Ancak 1680 yılında, IV. Mehmet (Avcı Mehmet) döneminde yaşanan bir olay, Osmanlı tarihine geçen tek recm vakası olarak kayıtlara geçmiştir.
Olayın Geçtiği Yer ve Süreci
Olay, İstanbul Aksaray’da gerçekleşmiştir. Bir yeniçeri emeklisi, eşinin bir Yahudi manifaturacı ile ilişki yaşadığını düşünerek mahallede dedikoduların yayılmasına sebep olmuştur. Mahalle sakinleri, çiftin birlikte olduğunu tahmin ederek evi bastı ve iki kişiyi suçüstü yakaladı. Bunun üzerine olay, dönemin Şeyhülislamı Beyâzîzâde Ahmed Efendi’ye götürüldü.
Yargılama ve Karar
Hanefi fıkhına göre zina suçu ancak dört güvenilir şahidin olaya bizzat şahitlik etmesiyle kesinleşebilir. Bunun yanı sıra, kişinin suçu inkâr etmesi halinde cezadan kaçınması önerilir. Ancak bu davada, mahalle sakinlerinin beyanları ve olayın mahallinde yakalanmaları delil olarak kabul edildi. Beyâzîzâde Ahmed Efendi, şahadetleri yeterli görerek recm cezasına hükmetti. Bu karar, İslam hukukuna ve Osmanlı uygulamalarına aykırı bulunarak dönemin önde gelen âlimlerinden Patrurizâde Mehmet Efendi tarafından eleştirildi.

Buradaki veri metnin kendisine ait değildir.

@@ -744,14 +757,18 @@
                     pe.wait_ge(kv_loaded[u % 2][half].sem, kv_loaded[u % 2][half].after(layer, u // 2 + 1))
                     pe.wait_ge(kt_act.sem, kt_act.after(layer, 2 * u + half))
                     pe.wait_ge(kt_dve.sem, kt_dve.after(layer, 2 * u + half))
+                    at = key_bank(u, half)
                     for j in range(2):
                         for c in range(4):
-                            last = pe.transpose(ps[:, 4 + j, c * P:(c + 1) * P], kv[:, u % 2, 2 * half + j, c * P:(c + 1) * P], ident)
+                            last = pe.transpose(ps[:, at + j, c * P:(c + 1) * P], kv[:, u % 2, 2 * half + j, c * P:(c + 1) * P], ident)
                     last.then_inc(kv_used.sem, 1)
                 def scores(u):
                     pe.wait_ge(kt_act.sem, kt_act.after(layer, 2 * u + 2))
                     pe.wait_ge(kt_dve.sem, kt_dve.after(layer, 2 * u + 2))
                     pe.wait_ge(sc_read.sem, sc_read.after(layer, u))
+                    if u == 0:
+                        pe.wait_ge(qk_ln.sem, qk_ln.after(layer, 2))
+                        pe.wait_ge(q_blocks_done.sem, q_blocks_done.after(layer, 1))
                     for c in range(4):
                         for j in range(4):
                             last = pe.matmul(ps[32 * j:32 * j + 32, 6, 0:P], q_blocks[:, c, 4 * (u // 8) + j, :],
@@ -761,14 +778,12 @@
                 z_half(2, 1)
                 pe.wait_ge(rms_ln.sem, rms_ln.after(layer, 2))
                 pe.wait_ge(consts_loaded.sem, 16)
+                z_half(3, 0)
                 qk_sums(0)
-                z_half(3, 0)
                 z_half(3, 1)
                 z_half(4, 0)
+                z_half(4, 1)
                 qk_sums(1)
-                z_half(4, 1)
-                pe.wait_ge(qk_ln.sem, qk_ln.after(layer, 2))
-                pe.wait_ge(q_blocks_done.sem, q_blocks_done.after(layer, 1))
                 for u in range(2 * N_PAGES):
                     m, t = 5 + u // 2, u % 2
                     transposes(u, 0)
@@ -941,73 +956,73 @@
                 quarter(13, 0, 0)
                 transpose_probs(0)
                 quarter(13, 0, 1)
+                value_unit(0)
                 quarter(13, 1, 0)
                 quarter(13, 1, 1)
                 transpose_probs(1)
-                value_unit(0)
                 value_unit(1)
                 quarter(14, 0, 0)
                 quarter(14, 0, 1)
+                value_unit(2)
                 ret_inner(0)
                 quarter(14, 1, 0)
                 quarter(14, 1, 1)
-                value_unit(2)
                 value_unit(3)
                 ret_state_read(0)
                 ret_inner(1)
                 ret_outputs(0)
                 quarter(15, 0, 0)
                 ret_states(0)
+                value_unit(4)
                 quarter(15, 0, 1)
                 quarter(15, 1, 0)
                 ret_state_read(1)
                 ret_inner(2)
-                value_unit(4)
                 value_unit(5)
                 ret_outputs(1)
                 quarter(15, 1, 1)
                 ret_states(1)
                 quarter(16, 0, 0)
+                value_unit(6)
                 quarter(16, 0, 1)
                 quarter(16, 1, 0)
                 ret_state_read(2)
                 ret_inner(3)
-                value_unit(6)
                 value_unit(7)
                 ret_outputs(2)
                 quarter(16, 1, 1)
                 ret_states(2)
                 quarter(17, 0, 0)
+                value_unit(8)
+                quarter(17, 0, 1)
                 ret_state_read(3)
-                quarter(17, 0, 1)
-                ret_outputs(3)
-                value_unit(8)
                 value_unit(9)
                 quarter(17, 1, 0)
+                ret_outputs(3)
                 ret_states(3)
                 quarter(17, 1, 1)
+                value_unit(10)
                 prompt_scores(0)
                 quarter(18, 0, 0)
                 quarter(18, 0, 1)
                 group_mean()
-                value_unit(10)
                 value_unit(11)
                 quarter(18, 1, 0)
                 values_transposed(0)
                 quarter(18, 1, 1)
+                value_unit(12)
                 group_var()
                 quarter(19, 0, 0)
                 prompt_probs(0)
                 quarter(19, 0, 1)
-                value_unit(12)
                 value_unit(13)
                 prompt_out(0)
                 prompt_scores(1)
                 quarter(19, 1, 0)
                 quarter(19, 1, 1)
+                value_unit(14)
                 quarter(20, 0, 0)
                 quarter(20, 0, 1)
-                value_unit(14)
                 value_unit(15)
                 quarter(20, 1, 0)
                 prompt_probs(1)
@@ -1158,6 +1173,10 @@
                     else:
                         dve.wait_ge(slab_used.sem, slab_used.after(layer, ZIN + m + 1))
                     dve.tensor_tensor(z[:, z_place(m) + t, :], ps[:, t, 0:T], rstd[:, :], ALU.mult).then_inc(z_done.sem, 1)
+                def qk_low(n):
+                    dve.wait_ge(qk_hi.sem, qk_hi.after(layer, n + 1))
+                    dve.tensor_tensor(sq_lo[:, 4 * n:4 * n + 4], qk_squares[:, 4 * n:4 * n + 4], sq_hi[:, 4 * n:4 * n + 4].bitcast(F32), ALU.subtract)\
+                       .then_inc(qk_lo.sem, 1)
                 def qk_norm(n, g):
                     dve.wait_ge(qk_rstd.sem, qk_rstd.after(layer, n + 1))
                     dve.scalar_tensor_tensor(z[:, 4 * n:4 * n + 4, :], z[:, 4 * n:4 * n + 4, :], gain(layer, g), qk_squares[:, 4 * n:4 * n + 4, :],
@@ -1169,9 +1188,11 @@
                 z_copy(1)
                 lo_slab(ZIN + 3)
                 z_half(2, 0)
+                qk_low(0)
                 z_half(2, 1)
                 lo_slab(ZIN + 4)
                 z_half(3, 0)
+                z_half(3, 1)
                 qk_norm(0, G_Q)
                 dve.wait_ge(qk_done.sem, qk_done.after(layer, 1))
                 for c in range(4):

Cezanın Uygulanması ve Tepkiler
Verilen karar doğrultusunda, zina ile suçlanan kadın Sultanahmet Meydanı’nda çukura gömülerek taşlandı, adam ise idam edildi. Bu cezanın uygulanması büyük yankı uyandırdı ve Osmanlı memurlarından bazıları kararı veren yetkililerin İslam hukukuna aykırı hareket ettiğini ileri sürdü.
Beyâzîzâde Ahmed Efendi’nin aldığı bu karar, dönemin Osmanlı bürokrasisinde tartışmalara yol açtı. Patrurizâde Mehmet Efendi ve bazı devlet görevlileri, verilen recm kararının Hanefi mezhebinin hukuk anlayışına ters düştüğünü belirterek kararı sert bir şekilde eleştirdi. Bu eleştiriler, zamanla dedikodulara dönüştü ve Mehmet Efendi hakkında “dine ve Allah’a küfür ediyor” iddiaları ortaya atıldı.
Beyâzîzâde Ahmed Efendi’nin Sonu
Mehmet Efendi, kendisi hakkındaki söylentilerin asılsız olduğunu İslam kadısına bildirdi. Kadı, şikayetlerin kendisine ulaşması halinde konuyu değerlendireceğini belirterek Mehmet Efendi’yi rahatlatmaya çalıştı. Ancak kısa bir süre sonra, daha önce recm cezasını uyguladığı Beyâzîzâde Ahmed Efendi’nin şikayeti üzerine dava açıldı.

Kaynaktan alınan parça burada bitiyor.